As someone who has been following this issues for decades, I see the real problem is lack of debate by anyone with any perspective outside Sri Lanka. It is just the Sri Lankan (largely Sinhalese) government that was unwilling to be held to account. Please do not legitimise Sri Lankan govt’s refusal by calling it a global debate.
The UN’s deafening silence has nothing to do with authenticating videos. EVERYONE knows that. If the blogger (or the Witness) really thinks that this whole delay in the enquiry on this war crimes is due to authenticating videos, then you are missing the bigger conflict-politics and placing more faith on communication technologies.
Such short-sighted analysis and debates on communication tools and its impact on conflict-ridden societies can revive another wave of techno-deterministic faith. But the real analysis on why some conflict gets less attention than others is a broader political issue. I don’t want to discuss it here as I understand Witness is not the platform for that.
When the international communities back(ed) protests and supported certain actions and/or opposed governments, the authenticity of footages or tweets was never an issue. The Security Council was convened and a decision was made.
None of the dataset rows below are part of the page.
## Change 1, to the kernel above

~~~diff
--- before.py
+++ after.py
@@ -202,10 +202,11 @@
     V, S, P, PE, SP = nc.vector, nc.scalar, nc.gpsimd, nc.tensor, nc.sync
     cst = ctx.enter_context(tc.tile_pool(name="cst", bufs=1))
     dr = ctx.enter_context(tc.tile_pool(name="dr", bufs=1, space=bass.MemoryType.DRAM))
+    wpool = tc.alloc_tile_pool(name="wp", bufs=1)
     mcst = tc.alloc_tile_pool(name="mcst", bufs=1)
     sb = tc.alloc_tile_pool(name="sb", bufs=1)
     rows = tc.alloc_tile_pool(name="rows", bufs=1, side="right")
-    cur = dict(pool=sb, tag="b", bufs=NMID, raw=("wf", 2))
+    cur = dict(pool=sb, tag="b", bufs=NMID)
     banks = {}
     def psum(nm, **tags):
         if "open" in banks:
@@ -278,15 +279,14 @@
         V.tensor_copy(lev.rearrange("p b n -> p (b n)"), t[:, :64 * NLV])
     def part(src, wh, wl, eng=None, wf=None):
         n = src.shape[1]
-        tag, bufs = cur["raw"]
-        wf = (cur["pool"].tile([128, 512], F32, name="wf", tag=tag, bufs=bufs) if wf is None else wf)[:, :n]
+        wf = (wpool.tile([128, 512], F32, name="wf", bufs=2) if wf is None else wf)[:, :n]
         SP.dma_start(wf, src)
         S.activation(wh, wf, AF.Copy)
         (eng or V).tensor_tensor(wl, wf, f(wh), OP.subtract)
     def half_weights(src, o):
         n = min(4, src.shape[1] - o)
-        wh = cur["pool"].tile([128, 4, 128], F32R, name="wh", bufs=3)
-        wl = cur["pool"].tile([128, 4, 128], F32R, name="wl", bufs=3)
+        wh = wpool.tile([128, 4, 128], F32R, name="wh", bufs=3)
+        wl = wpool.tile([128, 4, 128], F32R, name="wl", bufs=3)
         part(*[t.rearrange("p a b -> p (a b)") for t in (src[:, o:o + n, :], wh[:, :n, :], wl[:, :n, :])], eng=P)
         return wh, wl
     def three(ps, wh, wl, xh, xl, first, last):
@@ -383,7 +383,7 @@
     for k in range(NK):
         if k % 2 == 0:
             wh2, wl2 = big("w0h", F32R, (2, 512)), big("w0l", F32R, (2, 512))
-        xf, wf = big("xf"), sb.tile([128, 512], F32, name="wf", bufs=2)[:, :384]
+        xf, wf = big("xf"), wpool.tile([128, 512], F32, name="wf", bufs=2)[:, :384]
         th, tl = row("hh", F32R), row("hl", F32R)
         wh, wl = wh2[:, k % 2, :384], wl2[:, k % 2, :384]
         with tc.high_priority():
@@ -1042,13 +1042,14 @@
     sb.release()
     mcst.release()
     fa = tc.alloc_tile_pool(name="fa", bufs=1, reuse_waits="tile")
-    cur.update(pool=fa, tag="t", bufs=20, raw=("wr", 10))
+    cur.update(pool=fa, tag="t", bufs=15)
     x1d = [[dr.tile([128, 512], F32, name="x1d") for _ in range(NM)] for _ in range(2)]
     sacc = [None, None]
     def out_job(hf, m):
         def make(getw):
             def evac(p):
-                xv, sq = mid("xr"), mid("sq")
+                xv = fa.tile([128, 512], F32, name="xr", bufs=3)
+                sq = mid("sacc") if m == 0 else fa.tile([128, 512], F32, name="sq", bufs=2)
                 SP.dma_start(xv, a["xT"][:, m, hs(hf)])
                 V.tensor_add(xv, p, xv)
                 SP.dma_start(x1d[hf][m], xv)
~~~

Having said that, I thank Witness for using its space to discuss Sri Lanka’s war crimes issue.
Am I just a dumb citizen and missing something glaringly obvious? I don’t understand where the grey area is, or is it fear? How is it that these atrocities have become secondary to the source of the footage; Its been authenticated? Too much diplomacy and procrastination seems to be counterproductive. What can I do from my armchair, I feel so ashamed.